SonarQube Installation

Initially, there are three steps for installation:

  1. Install Doker and pull SonarQube image
  2. Setup SonarQube on the browser
  3. Download sample code and analyze it on Sonar.

Install Doker to make the usage of Sonar easy

SonarQube setup

First, we need to open the website named, and we have many options like products, what's new, documentation, community, and a download button. We can download the executables of SonarQube.

We will check the documentation part where we want to see the requirements. So, in the left panel, we have a requirements session, and in that, we have prerequisites and an overview, and it mentioned that we could either use oracle orJRE or open jdk with version 11.

We also have supported web browsers like google chrome, Microsoft edge, Mozilla Firefox, etc.

Different Components of SonarQube

On the same page that we opened above, in that click on setup and upgraded, we have an option called install server, and we can see a diagram over there which shows the different components of SonarQube and the communication between them.

We have a scanner component, a SonarQube server, and a database server. We go through each element and know about each in depth.

SonarQube Server

  1. A web server that serves the SonarQube user interface
  2. A search based on elastic search
  3. The compute engine is in charge of processing code analysis reports and saving them in the SonarQube database.

In the database server, we store all the metrics, issues, or analysis reports for a project.
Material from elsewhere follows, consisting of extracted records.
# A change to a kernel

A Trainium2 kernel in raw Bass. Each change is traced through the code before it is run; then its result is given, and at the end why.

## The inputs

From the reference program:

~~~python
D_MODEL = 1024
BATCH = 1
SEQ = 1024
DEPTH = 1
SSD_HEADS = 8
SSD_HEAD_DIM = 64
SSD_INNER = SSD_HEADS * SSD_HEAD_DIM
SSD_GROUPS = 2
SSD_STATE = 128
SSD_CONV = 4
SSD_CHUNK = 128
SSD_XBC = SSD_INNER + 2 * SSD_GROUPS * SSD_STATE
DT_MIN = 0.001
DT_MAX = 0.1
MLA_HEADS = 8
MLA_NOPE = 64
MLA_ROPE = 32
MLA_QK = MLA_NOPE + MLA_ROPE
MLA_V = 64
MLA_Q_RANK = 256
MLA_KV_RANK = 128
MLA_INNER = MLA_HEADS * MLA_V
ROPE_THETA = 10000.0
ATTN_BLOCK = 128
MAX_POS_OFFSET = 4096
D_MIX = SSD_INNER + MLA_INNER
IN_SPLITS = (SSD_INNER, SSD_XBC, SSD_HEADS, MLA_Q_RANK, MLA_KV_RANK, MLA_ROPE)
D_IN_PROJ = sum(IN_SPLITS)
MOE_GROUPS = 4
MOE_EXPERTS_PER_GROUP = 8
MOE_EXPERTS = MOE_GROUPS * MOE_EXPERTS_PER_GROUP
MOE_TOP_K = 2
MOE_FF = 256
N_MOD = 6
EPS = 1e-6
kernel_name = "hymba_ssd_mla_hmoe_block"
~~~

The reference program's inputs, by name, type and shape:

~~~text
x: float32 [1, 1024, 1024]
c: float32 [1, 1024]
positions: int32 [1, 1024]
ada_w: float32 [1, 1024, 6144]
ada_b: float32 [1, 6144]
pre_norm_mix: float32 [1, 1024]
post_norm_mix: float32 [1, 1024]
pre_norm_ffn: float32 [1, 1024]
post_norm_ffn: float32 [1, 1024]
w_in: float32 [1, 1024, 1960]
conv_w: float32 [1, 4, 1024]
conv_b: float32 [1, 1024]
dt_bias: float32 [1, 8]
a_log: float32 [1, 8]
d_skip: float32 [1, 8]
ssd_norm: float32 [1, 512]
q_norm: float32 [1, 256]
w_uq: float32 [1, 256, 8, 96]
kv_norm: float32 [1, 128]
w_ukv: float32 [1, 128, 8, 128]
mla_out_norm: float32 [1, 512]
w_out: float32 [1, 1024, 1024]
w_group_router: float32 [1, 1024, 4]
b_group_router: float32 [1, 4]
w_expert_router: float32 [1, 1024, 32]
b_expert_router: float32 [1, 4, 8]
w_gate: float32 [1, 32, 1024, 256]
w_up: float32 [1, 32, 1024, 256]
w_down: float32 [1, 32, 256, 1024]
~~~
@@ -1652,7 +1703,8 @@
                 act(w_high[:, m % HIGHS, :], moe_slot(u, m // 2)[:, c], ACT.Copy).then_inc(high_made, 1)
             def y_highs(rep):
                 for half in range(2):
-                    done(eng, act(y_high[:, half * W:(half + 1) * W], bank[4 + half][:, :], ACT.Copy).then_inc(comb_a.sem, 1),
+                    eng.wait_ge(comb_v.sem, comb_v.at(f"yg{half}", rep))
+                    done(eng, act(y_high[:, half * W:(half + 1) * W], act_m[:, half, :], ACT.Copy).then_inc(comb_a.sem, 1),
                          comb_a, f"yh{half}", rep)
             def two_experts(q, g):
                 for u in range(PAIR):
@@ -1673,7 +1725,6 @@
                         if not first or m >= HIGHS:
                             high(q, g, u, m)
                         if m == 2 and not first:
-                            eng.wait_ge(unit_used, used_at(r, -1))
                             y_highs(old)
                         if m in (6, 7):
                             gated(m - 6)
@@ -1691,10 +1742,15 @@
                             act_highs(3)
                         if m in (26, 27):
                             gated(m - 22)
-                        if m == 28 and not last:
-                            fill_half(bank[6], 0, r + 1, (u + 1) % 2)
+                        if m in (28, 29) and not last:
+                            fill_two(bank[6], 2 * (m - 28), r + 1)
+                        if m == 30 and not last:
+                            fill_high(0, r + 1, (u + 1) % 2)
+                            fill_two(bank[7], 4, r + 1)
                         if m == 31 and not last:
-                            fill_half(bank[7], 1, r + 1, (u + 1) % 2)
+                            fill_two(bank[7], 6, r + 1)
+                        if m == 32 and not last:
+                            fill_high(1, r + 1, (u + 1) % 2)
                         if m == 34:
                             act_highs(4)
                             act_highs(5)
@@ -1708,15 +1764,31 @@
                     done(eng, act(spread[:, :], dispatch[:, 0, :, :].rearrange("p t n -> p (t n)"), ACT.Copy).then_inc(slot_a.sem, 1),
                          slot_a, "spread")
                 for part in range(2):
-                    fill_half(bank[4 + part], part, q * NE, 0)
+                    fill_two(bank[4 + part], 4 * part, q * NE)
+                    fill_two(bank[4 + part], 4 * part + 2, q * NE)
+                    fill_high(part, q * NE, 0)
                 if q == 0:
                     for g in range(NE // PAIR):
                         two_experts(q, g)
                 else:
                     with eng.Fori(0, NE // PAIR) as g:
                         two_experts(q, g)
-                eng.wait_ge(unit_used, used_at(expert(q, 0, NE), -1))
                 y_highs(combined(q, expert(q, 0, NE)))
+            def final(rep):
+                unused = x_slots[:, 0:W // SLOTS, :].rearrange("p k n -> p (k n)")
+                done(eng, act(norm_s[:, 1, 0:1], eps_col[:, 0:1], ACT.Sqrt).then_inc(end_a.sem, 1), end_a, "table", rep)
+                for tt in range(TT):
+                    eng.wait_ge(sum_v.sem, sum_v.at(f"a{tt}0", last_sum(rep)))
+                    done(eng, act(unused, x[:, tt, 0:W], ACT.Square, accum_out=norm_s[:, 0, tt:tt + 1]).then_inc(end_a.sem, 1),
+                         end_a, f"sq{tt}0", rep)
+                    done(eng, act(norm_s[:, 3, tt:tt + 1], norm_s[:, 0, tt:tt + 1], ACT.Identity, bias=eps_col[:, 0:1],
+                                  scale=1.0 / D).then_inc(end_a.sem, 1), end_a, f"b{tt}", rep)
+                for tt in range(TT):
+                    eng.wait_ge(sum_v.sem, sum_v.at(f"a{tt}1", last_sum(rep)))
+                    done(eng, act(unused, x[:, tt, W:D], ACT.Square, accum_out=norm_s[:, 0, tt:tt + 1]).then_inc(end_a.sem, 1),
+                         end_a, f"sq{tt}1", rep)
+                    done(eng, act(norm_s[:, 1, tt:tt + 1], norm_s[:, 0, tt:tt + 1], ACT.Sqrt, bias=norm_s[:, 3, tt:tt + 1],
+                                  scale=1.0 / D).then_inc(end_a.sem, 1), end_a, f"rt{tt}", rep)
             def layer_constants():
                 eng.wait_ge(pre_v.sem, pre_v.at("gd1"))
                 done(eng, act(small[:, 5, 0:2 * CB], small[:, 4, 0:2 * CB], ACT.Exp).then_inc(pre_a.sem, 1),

This database will show all the information on the SonarQube dashboard.

The scanner component scans our project, and these reports are sent to the SonarQube server; this scanner is included either in the build or in the continuous integration tool.

Setting up the SonarQube Server

We can download SonarQube in google chrome, and for this, we have the website; and when we open that link, we have many editions like community, developer, enterprise and data center, and we use only the default one called community and click on download for free, and it will allow us to download.

When our zip file is downloaded, we must unzip that file, and then it will show us how it looks, and we have kept it in the SonarQube directory.

When we go inside the folder, we see many options like bin, conf, data, and other logs.

First, we need to edit the configuration, but before editing the configurations, we have to make sure that whatever requirements or dependencies we see are required should be there. For this, we need to have java 11 present in it.

Apart from java, we also need to have a database server. For that, we have Postgres SQL 11.

When our JDK and databases are in place, then we are good to edit the configurations.

From there, we have two different files one is the sonar property, and the other is the wrapper.conf.